Cancer Informatics (Jan 2007)
Comparison of Predicted Probabilities of Proportional Hazards Regression and Linear Discriminant Analysis Methods Using a Colorectal Cancer Molecular Biomarker Database
Abstract
Background: Although a majority of studies in cancer biomarker discovery claim to use proportional hazards regression (PHREG) to the study the ability of a biomarker to predict survival, few studies use the predicted probabilities obtained from the model to test the quality of the model. In this paper, we compared the quality of predictions by a PHREG model to that of a linear discriminant analysis (LDA) in both training and test set settings. Methods: The PHREG and LDA models were built on a 491 colorectal cancer (CRC) patient dataset comprised of demographic and clinicopathologic variables, and phenotypic expression of p53 and Bcl-2. Two variable selection methods, stepwise discriminant analysis and the backward selection, were used to identify the final models. The endpoint of prediction in these models was five-year post-surgery survival. We also used linear regression model to examine the effect of bin size in the training set on the accuracy of prediction in the test set.Results: The two variable selection techniques resulted in different models when stage was included in the list of variables available for selection.
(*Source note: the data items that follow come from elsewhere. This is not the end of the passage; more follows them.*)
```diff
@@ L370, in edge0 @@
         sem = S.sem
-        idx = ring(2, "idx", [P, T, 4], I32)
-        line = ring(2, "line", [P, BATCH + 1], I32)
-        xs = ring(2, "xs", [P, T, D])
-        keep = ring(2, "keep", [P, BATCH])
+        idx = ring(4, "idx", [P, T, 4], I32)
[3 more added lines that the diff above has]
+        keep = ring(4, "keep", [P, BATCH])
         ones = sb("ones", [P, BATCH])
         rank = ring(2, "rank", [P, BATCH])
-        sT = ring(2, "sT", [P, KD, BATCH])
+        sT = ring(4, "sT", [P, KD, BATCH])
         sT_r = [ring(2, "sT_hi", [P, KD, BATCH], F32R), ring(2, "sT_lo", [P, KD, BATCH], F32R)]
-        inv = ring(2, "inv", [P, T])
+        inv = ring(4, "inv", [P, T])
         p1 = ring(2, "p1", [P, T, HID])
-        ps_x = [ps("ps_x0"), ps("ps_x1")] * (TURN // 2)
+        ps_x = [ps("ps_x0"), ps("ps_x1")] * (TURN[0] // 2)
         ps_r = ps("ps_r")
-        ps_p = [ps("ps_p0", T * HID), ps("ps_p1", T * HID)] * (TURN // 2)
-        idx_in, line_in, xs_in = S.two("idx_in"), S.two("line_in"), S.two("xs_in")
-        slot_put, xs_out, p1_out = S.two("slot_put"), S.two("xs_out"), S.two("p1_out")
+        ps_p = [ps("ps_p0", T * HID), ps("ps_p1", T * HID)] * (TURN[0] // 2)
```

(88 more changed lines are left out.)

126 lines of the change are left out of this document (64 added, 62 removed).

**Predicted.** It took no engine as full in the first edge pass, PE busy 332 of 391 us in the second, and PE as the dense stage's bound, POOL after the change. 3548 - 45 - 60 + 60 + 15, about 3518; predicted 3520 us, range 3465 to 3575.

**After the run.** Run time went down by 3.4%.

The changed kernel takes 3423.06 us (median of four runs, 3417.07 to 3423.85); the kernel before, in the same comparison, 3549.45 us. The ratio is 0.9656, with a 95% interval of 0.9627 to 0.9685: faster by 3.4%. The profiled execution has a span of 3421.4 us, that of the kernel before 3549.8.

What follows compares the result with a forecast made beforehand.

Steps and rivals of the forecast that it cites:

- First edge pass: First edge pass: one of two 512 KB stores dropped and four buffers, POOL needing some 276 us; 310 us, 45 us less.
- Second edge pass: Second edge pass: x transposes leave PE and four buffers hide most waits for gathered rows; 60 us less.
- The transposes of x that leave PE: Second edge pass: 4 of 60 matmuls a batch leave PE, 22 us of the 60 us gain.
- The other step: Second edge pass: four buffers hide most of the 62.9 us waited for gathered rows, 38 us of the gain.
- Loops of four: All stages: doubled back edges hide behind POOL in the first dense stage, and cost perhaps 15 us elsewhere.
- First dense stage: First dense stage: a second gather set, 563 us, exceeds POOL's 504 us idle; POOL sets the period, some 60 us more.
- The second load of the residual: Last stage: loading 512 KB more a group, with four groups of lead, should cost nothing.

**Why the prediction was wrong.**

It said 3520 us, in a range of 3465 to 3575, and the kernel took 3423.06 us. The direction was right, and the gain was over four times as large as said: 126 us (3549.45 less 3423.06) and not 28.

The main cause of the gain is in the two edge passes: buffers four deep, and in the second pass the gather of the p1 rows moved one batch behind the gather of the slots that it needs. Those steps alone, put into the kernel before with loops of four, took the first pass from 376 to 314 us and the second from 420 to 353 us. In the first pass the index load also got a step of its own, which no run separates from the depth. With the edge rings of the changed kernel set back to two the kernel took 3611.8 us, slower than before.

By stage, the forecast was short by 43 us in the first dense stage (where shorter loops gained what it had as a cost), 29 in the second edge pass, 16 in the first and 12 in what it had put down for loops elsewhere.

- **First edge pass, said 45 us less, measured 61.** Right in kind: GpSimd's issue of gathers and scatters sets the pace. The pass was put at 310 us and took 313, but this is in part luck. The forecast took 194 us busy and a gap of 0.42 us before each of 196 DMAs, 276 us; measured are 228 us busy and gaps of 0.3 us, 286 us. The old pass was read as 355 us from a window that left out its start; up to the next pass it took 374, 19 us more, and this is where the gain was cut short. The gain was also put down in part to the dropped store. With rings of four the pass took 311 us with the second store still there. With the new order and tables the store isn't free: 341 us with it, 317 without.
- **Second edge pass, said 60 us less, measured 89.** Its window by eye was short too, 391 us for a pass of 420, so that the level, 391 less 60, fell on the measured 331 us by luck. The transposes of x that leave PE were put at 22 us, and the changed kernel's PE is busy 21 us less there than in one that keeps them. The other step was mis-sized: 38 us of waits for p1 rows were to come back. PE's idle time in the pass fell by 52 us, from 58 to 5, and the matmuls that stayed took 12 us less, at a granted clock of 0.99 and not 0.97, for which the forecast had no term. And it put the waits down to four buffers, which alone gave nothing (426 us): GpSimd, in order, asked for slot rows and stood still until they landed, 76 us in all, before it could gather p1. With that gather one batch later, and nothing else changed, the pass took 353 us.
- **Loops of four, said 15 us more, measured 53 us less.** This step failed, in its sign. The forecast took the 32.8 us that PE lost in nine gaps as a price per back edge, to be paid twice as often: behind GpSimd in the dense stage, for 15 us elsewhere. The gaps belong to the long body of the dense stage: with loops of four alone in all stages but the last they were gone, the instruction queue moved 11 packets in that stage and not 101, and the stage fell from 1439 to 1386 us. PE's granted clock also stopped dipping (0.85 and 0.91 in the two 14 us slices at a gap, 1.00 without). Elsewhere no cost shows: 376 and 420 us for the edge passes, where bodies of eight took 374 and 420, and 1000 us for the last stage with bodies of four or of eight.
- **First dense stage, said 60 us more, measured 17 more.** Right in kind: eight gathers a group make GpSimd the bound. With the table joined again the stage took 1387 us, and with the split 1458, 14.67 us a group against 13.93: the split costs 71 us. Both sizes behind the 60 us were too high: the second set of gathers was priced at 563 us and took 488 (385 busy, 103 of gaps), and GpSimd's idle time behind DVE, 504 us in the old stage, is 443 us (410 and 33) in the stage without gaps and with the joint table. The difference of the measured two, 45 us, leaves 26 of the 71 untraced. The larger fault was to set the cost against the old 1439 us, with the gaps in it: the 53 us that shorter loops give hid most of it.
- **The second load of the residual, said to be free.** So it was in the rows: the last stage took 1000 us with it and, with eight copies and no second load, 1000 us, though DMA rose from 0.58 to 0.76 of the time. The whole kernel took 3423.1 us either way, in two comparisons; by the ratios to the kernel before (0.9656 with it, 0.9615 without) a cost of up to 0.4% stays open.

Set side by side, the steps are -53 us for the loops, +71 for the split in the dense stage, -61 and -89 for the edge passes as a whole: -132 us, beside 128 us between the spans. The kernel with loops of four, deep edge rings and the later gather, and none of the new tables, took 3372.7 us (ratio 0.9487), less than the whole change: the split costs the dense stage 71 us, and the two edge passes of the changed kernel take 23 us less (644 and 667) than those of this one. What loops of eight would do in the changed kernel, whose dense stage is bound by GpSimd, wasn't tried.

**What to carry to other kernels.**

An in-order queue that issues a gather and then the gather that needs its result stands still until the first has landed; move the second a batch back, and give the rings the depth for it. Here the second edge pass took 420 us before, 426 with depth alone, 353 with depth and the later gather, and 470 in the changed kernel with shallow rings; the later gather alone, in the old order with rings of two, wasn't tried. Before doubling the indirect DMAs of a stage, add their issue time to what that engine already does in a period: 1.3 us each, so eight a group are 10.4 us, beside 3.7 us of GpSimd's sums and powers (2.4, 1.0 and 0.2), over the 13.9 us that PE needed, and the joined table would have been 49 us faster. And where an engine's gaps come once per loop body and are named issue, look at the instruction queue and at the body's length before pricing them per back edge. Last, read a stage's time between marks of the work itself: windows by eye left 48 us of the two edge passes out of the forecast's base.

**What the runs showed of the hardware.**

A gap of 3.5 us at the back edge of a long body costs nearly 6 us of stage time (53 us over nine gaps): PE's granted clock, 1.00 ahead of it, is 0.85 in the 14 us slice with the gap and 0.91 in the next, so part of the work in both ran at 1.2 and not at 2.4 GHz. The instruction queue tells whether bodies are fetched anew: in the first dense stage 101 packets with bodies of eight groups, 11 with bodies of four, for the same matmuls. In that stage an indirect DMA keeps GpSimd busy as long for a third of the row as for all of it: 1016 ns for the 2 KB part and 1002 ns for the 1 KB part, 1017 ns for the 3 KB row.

However, the proportion of survivors and non-survivors correctly identified was identical in both of these models. When stage was excluded from the variable list, the error rate for the LDA model was 42% as compared to an error rate of 34% for the PHREG model.Conclusions: This study suggests that a PHREG model can perform as well or better than a traditional classifier such as LDA to classify patients into prognostic classes. Also, this study suggests that in the absence of the tumor stage as a variable, Bcl-2 expression is a strong prognostic molecular marker of CRC.